[Start of Attachment]
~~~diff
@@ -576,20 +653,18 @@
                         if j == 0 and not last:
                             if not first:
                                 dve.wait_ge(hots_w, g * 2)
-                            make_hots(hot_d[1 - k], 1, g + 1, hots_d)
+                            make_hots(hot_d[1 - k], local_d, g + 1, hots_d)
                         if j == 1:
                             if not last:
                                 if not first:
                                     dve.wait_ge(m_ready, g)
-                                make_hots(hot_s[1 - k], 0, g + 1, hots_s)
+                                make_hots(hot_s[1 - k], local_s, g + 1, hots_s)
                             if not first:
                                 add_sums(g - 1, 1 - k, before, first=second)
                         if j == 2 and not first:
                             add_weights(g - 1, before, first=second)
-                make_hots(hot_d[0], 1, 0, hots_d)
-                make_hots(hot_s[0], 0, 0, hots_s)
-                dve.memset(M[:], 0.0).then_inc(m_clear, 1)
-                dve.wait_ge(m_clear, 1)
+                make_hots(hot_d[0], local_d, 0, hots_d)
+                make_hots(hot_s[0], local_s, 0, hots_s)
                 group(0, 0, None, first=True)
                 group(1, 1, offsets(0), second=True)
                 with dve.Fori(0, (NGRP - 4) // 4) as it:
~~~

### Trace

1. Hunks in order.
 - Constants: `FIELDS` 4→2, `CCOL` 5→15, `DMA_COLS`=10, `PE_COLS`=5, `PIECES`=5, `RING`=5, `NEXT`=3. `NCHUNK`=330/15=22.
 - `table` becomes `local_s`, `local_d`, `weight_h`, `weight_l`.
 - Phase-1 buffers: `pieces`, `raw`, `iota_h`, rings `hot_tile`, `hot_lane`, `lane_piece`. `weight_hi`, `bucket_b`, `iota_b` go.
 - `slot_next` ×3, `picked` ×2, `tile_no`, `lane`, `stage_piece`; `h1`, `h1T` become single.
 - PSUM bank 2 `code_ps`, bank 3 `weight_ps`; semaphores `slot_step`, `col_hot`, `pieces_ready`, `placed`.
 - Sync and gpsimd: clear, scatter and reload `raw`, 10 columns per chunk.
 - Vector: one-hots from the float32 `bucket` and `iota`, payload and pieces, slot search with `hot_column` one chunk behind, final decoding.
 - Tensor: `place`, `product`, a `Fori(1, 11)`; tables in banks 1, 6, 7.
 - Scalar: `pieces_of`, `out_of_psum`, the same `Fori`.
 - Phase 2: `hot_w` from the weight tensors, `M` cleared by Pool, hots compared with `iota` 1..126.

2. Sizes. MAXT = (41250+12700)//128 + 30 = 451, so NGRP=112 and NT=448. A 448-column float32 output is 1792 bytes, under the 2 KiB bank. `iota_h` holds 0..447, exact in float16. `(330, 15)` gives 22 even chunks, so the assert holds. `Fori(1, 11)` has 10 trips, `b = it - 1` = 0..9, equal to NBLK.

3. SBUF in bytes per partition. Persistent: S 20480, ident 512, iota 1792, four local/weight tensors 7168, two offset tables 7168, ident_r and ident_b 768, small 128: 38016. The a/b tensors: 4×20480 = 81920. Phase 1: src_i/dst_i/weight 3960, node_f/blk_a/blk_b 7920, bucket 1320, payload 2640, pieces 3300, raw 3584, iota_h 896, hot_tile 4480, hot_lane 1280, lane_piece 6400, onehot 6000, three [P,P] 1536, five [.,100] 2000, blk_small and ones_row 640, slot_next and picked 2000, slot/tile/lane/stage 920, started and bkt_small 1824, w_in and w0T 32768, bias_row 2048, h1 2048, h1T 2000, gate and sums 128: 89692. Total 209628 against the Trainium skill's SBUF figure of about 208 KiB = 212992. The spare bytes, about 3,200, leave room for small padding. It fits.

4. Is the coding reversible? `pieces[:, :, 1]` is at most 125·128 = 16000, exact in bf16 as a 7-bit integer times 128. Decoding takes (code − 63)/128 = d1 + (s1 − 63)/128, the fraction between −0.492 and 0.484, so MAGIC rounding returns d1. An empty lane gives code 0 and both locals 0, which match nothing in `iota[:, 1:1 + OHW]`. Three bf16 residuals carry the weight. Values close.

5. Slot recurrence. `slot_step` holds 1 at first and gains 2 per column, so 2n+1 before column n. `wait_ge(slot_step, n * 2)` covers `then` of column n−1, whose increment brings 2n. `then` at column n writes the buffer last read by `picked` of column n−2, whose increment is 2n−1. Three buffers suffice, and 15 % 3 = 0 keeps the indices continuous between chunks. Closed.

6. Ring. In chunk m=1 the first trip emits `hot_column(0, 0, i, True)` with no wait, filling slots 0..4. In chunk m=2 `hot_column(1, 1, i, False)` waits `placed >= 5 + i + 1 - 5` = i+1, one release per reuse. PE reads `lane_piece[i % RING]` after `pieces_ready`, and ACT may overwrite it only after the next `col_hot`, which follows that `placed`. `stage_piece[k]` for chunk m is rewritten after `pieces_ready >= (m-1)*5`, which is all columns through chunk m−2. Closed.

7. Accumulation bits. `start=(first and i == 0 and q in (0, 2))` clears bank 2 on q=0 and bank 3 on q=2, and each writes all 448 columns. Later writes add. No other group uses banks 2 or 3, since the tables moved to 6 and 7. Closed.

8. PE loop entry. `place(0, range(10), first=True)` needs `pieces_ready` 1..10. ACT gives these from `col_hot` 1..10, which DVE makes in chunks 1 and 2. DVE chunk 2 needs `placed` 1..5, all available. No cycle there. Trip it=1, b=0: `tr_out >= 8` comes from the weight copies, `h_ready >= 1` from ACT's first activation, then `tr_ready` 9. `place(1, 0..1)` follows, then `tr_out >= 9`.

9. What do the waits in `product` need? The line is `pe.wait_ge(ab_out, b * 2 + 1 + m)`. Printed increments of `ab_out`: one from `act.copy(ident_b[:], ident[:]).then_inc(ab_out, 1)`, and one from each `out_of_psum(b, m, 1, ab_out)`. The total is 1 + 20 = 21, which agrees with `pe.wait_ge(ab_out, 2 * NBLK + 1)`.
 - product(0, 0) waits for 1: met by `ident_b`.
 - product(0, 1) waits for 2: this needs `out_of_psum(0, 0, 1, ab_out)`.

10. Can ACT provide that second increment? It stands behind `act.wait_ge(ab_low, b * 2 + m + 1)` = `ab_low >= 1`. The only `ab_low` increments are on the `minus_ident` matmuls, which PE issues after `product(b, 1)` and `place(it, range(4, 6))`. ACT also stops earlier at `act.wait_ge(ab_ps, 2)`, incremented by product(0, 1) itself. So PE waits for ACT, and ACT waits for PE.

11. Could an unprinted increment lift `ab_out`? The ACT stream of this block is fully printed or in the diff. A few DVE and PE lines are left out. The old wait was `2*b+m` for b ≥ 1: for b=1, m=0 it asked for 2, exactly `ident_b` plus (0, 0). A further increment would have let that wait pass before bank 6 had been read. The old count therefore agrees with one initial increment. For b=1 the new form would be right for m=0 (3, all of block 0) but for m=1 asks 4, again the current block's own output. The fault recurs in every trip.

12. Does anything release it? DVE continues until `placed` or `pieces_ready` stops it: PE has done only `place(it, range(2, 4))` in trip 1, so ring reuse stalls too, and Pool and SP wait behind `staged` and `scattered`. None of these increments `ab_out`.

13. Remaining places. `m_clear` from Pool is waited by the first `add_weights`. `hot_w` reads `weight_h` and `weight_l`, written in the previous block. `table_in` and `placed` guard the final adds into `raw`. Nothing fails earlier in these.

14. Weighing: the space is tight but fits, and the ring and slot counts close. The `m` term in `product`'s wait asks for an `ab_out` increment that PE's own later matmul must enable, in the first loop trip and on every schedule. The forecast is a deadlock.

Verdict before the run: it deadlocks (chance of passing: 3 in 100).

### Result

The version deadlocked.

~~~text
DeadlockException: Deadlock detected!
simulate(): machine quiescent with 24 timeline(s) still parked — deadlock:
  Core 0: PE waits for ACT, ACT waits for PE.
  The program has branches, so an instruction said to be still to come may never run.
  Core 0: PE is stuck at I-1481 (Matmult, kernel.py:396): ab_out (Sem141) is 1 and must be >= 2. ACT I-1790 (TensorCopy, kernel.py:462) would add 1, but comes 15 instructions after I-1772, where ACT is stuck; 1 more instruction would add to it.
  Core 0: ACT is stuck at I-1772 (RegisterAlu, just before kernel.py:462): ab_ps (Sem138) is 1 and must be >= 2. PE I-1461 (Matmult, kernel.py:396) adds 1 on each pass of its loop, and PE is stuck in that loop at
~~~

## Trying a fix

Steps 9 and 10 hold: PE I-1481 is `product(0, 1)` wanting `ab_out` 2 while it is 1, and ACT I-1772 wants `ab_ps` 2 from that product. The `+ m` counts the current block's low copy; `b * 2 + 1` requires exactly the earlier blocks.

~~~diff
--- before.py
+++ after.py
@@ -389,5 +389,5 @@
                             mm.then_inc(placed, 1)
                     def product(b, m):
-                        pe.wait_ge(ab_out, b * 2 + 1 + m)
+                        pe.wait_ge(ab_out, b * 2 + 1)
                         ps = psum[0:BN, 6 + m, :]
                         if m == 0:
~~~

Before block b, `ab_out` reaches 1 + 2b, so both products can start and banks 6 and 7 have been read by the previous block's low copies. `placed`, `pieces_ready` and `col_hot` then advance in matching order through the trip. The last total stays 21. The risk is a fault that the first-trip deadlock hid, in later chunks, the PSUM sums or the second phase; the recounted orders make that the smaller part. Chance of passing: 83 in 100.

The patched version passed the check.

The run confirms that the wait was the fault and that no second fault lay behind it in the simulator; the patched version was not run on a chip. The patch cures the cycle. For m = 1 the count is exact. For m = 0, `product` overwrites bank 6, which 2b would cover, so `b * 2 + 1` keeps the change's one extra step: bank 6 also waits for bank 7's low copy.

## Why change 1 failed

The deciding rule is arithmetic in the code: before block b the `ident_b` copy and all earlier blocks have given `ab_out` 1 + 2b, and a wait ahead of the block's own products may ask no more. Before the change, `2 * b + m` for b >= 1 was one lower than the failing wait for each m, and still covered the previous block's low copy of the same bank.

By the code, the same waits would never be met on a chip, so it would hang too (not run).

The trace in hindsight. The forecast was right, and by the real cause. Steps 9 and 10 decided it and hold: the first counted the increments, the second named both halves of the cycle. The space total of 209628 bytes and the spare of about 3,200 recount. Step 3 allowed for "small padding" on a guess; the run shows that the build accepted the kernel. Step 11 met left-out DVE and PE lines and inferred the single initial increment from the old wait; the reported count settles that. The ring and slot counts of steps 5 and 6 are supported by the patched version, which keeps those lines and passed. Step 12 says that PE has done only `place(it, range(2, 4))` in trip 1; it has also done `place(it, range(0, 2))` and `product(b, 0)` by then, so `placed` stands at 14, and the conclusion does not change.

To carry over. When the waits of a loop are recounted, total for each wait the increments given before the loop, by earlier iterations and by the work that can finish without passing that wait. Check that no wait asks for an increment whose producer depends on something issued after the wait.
[End of Attachment]
Try it: There is a run of lines above from the one with "2. Sizes. MAXT" to the one with "3. SBUF in bytes"; print exactly that run, both ends included, and nothing else.

Solution to the exercise:
2. Sizes. MAXT = (41250+12700)//128 + 30 = 451, so NGRP=112 and NT=448. A 448-column float32 output is 1792 bytes, under the 2 KiB bank. `iota_h` holds 0..447, exact in float16. `(330, 15)` gives 22 even chunks, so the assert holds. `Fori(1, 11)` has 10 trips, `b = it - 1` = 0..9, equal to NBLK.

3. SBUF in bytes per partition. Persistent: S 20480, ident 512, iota 1792, four local/weight tensors 7168, two offset tables 7168, ident_r and ident_b 768, small 128: 38016. The a/b tensors: 4×20480 = 81920. Phase 1: src_i/dst_i/weight 3960, node_f/blk_a/blk_b 7920, bucket 1320, payload 2640, pieces 3300, raw 3584, iota_h 896, hot_tile 4480, hot_lane 1280, lane_piece 6400, onehot 6000, three [P,P] 1536, five [.,100] 2000, blk_small and ones_row 640, slot_next and picked 2000, slot/tile/lane/stage 920, started and bkt_small 1824, w_in and w0T 32768, bias_row 2048, h1 2048, h1T 2000, gate and sums 128: 89692. Total 209628 against the Trainium skill's SBUF figure of about 208 KiB = 212992. The spare bytes, about 3,200, leave room for small padding. It fits.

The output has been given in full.